Here, the ALJ's cursory treatment of Dr. Mhatre's opinion does not convince or satisfy this court that the ALJ considered all of the relevant factors that must be considered when determining what weight should be accorded the opinions of treatment providers. See Andersen v. Astrue, 319 Fed. Appx. 712, 721-23, 727 (10th Cir. Apr. 3, 2009). Aside from plaintiff's self-report in July 2012 that she had been gradually improving, Dr. Mhatre's notes are replete with plaintiffs' significant allegations of pain and medical findings that lend at least some support to those allegations. As noted above, the fact that plaintiff's lab work consistently came back negative is not indicative of the severity of the impairment.

This court could speculate as to the meaning or implication of the ALJ's summary conclusion: perhaps the ALJ was relying on plaintiff's mostly normal lab work. Or perhaps he was referring to Dr. Mhatre's most recent note documenting gradual improvement. However, it is simply not the responsibility or the obligation of the court to do so.

In the absence of ALJ findings supported by specific weighting of the evidence, the court cannot assess whether relevant evidence supports the ALJ's conclusion that an assessment was or was not consistent with the overall record. Boilerplate, conclusory statements much be linked to evidence in the record. Conclusory statements do not provide justification for rejecting a medical source opinion; the Commissioner must give specific, legitimate reasons for rejecting the medical source opinion.

Cann v. Colvin, 2013 U.S. Dist. LEXIS 122228, at *24 (D. Kan. Aug. 28, 2013) (internal citations omitted) (emphasis added); see also Langley, 373 F.3d at 1119 (the reasons given by the ALJ for assigning certain weight to the opinion of a treating physician must be "sufficiently specific to make clear to any subsequent reviewers the weight the adjudicator gave to the treating source's medical opinions and the reason for that weight.") (emphasis added). In its current state, the ALJ's conclusion that the opinion of Dr. Mhatre, plaintiff's treating physician, is entitled only to minimal weight given the lack of objective medical evidence is beyond meaningful judicial review. Accordingly, this case is reversed and remanded to the Commissioner for further consideration.

The court acknowledges that plaintiff alleges additional assignments of error, but declines to rule on such allegations given the remand.

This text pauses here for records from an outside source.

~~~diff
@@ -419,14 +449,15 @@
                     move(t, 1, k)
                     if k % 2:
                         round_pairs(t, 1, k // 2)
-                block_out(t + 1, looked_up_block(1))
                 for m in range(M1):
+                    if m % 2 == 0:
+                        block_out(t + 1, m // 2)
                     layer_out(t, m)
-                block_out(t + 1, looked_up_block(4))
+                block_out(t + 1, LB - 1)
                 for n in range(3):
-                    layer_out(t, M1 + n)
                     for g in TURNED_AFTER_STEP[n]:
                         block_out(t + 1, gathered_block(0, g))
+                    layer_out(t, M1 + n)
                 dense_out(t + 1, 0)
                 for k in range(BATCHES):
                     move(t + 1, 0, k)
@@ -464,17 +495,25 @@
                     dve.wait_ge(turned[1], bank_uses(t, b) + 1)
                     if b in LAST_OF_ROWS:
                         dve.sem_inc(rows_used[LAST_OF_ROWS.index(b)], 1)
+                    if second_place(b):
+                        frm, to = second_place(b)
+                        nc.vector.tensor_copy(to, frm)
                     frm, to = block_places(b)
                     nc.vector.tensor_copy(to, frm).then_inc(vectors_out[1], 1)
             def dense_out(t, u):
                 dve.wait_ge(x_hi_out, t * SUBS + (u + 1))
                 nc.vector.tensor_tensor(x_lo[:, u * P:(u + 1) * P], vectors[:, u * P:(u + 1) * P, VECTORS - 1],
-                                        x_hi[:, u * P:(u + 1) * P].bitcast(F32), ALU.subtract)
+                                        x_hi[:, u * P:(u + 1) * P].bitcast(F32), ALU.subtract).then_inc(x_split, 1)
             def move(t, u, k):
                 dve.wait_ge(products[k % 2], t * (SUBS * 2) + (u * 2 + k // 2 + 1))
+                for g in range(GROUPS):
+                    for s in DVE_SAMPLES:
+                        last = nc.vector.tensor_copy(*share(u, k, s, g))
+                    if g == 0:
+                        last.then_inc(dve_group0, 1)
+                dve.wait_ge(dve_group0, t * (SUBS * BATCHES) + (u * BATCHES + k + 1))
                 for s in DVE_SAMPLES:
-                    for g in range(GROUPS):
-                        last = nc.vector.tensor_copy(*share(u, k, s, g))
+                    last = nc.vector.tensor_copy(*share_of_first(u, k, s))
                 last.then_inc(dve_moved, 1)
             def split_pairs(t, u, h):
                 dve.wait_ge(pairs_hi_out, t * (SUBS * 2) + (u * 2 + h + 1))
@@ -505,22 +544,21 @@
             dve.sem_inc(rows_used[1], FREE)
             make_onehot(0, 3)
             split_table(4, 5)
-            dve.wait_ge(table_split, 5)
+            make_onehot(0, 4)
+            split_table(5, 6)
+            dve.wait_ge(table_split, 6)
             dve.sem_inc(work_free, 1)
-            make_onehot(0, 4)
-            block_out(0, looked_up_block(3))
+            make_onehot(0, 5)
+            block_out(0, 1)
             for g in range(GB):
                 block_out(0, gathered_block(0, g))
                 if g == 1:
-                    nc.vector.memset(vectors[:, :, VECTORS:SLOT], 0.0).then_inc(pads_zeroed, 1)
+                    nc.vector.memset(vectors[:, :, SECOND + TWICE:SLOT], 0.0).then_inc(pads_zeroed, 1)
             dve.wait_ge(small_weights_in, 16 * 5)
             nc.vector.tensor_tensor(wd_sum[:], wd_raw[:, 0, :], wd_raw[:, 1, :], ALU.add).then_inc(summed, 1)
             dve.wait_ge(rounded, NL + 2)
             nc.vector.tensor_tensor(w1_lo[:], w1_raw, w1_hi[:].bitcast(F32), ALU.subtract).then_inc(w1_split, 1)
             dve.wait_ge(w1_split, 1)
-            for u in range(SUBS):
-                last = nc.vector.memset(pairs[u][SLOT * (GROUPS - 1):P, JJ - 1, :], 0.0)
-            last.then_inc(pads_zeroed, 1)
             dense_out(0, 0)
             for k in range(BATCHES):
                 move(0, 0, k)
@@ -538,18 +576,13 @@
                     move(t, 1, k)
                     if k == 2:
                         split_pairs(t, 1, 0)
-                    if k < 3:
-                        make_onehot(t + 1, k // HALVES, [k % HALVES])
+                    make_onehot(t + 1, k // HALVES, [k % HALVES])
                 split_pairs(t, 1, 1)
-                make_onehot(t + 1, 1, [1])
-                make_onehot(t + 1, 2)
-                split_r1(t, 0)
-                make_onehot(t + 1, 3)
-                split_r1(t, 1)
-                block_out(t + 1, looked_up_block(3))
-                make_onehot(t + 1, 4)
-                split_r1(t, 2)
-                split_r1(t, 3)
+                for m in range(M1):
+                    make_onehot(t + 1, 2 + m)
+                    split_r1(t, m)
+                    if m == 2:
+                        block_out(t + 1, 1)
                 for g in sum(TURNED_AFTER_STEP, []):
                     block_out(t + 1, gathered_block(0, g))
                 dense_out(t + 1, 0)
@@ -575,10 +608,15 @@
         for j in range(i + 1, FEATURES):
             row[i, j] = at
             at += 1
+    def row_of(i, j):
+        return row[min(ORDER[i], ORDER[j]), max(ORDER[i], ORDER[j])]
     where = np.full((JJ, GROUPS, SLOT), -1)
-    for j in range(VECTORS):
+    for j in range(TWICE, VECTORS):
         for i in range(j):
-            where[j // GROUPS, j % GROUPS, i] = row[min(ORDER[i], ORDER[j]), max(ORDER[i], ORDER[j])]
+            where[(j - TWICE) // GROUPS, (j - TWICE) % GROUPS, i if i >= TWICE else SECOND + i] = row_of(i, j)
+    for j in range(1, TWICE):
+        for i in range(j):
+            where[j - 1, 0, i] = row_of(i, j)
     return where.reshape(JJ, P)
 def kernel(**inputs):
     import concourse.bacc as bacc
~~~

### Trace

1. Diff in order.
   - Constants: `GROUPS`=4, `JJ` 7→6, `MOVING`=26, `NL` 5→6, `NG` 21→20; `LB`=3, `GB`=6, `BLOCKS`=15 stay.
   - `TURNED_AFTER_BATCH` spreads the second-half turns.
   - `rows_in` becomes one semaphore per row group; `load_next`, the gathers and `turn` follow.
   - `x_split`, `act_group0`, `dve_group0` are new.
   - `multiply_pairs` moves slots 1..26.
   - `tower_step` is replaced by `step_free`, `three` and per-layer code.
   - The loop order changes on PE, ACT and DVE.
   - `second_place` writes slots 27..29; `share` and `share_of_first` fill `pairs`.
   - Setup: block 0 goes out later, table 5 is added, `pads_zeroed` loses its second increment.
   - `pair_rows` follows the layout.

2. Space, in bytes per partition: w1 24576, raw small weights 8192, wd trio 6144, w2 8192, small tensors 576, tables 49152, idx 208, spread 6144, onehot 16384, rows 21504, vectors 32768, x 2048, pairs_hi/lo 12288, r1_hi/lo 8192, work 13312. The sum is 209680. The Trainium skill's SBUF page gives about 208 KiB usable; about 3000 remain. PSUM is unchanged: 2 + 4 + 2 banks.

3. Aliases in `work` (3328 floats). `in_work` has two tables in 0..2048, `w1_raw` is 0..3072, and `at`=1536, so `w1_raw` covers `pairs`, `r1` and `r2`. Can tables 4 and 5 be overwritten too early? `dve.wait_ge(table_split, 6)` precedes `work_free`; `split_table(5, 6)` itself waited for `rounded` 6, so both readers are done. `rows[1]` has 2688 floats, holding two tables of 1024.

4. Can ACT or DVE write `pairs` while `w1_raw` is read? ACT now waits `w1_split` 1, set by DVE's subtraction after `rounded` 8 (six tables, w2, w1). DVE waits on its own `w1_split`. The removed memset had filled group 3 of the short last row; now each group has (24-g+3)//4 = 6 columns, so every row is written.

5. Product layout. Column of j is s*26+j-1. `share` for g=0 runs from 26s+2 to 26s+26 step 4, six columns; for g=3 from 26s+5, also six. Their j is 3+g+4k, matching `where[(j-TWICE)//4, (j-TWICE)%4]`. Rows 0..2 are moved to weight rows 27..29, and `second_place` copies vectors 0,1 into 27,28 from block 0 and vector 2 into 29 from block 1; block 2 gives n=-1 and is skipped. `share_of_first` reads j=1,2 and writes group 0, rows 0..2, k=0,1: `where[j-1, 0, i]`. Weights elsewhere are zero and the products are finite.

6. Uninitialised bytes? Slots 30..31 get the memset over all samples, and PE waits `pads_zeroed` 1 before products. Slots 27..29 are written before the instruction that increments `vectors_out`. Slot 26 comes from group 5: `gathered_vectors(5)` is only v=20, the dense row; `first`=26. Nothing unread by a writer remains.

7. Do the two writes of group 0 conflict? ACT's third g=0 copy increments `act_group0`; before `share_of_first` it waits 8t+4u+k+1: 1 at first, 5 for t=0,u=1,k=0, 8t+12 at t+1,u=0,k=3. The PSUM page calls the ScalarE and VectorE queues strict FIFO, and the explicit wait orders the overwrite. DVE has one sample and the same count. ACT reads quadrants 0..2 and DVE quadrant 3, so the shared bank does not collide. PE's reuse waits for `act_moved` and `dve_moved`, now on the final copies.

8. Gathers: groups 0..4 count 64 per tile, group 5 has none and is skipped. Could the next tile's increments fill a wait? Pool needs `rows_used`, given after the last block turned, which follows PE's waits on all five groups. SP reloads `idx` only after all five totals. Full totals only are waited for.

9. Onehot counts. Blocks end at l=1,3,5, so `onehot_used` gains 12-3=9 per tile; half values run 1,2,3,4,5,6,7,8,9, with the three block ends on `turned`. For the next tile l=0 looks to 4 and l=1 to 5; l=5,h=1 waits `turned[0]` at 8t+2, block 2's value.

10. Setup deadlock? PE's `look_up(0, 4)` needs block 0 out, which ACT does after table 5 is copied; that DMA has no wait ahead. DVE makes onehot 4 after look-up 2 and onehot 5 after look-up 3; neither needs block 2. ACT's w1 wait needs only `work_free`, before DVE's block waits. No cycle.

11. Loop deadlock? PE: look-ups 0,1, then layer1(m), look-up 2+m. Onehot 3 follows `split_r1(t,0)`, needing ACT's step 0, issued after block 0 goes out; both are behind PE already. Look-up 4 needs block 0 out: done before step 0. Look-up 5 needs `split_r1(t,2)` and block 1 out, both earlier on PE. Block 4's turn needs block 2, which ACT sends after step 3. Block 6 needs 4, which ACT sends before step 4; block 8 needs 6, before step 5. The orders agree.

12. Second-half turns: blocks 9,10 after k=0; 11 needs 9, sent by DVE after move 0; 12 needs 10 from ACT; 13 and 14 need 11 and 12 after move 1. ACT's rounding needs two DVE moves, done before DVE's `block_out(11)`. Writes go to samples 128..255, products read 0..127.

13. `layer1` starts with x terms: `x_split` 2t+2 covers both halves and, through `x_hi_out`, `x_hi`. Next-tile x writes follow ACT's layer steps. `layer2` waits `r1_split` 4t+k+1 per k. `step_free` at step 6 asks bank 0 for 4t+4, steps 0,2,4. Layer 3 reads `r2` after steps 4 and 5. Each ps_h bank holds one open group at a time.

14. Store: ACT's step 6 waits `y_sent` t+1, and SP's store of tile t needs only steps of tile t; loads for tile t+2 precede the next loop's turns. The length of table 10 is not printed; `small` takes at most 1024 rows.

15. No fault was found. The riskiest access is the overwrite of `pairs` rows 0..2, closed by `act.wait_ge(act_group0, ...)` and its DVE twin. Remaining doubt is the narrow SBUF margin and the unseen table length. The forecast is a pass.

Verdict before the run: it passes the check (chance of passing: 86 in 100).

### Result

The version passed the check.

IT IS THEREFORE ORDERED this 14th of July 2015, that the judgment of the Commissioner is reversed and remanded pursuant to sentence four of 42 U.S.C. § 405(g) for further proceedings consistent with the Memorandum and Order.

FootNotes


1. Plaintiff later amended her alleged onset date to January 31, 2011.
2. In this same Medical Source Statement, Dr. Mhatre also opined that plaintiff could never twist, stoop, crouch, or climb ladders and needed to avoid all exposure to extreme temperatures, wetness, humidity, and hazards (i.e., machinery, heights, etc). Dkt. 8-8, at 80-83. However, the ALJ included these limitations in his residual functional capacity assessment. As such, they do not appear to be an issue for plaintiff.